Am Fam Physician. 2002;66(8):1548-1549
Major guidelines regarding colon cancer screening suggest beginning such testing at 50 years of age in patients at average risk. Imperiale and colleagues detailed the results of a large screening trial of colonoscopy for cancer and polyps among patients who were 40 to 49 years of age, who would not be offered screening according to present guidelines.
The investigators analyzed data from a patient population that received colonoscopy screening as an employee benefit for all persons who were at least 40 years of age. All patients were asymptomatic for any bowel disease and had no personal history of colorectal cancer, colorectal polyps, or inflammatory bowel disease. Of the 3,421 employees screened by colonoscopy, 906 were 40 to 49 years of age. Male subjects comprised 61 percent of participants.
Nearly 90 percent of screened patients who were 40 to 49 years of age had either no polyps or only hyperplastic polyps. Advanced neoplasia was defined as a tubular adenoma at least 1 cm in diameter, any polyp with villous features, any tissue with high-grade dysplasia, or a cancer. Advanced lesions were found in 3.5 percent of patients. If tubular adenomas at least 1 cm in diameter were not considered an advanced lesion, the rate decreased to 2.3 percent.
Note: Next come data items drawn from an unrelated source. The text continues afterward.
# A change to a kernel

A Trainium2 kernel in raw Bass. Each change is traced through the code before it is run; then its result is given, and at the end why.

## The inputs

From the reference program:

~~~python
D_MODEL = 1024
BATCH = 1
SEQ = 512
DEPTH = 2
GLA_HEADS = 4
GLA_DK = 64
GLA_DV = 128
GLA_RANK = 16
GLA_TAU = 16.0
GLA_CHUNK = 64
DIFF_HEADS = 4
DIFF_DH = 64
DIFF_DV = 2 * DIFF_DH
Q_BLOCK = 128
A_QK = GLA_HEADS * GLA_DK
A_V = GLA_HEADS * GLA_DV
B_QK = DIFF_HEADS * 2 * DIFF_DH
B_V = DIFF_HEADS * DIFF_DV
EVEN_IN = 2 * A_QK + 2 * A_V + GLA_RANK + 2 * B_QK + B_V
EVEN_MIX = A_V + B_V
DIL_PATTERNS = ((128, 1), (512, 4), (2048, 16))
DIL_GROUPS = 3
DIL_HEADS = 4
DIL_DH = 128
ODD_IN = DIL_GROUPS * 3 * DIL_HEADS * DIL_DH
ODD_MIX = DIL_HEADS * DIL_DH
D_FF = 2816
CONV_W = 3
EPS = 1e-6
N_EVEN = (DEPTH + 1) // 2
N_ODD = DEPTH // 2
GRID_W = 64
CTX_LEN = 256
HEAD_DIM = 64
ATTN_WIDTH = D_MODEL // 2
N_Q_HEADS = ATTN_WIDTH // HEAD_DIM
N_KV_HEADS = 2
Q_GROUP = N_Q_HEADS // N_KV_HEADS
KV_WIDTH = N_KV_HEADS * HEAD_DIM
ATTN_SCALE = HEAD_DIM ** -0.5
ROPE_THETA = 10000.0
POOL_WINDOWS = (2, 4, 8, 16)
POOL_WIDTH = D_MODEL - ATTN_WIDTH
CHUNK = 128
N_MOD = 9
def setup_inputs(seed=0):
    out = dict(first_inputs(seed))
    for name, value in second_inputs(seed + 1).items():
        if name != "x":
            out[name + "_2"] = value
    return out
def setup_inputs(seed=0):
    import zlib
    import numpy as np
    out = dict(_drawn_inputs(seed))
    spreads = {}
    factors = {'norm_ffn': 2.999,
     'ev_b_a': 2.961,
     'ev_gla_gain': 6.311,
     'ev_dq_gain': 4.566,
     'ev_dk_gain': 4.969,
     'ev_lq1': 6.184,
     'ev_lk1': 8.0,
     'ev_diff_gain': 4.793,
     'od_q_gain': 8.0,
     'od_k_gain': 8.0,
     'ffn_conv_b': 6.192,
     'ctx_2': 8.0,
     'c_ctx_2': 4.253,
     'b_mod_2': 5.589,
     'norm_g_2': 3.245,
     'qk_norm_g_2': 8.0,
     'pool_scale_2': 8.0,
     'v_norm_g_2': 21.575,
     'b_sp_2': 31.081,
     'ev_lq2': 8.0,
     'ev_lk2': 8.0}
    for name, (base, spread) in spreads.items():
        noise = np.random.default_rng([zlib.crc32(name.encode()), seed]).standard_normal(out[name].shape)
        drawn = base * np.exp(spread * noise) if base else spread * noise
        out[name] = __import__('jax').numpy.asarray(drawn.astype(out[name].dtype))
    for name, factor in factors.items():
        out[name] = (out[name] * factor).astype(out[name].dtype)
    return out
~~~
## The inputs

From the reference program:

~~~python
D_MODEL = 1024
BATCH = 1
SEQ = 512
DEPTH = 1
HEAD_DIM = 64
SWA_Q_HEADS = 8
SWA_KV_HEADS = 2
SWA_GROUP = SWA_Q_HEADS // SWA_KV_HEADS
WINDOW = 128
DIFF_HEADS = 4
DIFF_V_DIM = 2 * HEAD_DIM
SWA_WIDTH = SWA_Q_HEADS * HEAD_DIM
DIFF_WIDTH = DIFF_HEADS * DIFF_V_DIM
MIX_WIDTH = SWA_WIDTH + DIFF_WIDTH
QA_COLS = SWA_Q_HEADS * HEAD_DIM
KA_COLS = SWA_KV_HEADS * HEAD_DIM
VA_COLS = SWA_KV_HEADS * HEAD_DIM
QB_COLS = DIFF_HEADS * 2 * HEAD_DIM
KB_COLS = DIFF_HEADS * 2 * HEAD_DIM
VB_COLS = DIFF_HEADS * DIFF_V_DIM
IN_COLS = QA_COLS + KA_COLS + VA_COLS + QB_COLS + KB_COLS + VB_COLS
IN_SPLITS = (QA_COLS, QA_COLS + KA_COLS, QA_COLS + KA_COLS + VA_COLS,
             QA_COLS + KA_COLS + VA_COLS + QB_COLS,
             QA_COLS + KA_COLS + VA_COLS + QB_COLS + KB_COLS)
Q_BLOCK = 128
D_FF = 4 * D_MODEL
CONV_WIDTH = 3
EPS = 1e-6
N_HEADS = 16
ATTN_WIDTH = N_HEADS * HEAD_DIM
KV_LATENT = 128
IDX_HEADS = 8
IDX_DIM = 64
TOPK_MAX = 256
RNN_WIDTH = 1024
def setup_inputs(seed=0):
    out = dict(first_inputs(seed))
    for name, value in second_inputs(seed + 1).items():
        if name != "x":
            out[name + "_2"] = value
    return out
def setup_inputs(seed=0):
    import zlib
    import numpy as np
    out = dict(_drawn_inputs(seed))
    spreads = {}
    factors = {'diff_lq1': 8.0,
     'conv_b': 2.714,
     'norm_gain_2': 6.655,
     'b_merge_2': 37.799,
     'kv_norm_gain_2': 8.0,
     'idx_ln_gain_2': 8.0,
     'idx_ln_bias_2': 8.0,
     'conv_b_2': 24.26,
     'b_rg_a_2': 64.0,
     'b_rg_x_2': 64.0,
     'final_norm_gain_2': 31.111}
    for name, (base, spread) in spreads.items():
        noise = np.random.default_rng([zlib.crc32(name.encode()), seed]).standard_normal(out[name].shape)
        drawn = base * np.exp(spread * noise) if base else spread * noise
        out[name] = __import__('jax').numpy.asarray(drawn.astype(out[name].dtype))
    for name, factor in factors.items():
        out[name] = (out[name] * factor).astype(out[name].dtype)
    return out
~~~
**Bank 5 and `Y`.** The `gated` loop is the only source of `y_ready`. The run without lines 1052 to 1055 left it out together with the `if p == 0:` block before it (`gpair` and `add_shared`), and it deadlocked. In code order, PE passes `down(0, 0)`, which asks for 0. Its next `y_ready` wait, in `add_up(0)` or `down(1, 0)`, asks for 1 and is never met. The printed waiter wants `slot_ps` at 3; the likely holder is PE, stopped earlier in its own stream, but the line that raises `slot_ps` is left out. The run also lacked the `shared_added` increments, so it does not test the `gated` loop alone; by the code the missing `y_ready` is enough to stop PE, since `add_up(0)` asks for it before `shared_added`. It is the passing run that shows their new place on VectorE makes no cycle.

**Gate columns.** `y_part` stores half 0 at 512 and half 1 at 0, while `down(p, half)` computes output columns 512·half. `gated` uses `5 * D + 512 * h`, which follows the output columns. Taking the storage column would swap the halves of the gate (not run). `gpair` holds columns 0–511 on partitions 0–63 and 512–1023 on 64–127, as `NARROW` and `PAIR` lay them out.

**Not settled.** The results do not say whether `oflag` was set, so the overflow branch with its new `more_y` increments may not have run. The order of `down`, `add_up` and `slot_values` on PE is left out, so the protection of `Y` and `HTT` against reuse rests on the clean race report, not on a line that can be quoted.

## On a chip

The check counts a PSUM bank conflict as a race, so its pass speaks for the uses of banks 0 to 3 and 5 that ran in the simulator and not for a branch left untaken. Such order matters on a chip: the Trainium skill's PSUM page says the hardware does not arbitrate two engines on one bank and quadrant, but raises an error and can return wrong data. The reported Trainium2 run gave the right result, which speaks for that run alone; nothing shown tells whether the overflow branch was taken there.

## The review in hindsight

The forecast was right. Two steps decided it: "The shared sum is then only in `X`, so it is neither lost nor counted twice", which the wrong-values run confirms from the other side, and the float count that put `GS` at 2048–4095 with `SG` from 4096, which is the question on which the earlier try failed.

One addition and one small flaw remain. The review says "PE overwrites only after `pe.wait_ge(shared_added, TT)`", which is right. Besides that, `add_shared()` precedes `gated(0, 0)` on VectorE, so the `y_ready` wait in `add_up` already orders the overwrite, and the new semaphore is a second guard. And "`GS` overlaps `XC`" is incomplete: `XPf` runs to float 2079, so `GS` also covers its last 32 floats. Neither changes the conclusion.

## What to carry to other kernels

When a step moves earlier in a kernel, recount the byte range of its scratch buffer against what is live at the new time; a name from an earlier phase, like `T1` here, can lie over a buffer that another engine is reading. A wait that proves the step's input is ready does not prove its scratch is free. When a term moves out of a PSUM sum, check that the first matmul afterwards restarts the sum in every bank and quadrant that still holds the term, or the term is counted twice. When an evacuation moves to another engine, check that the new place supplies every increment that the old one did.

No cancerous lesion was detected in the entire cohort of 40- to 49-year-old subjects. By comparison, advanced neoplasia rates were 4.1 percent in the 50- to 59-year-old group, 7.8 percent in the 60- to 69-year-old group, and 11.8 percent in patients who were at least 70 years of age.
The authors concluded there was a “low yield” to screening colonoscopy in patients 40 to 49 years of age, which supported the recommendation from current guidelines to start screening at 50 years of age and beyond.
editor's note: Studies with so-called “negative” results, where the suggested intervention or treatment does not improve outcomes, rarely get much attention in the lay press or medical literature. While previous results from Imperiale's investigative group have generated some controversy for appearing to promote screening colonoscopy over sigmoidoscopy, one has to respect the scientific discipline it required from the authors and the journal to promulgate the results of this analysis, where not a single cancer was found among the 906 persons screened.—b.z.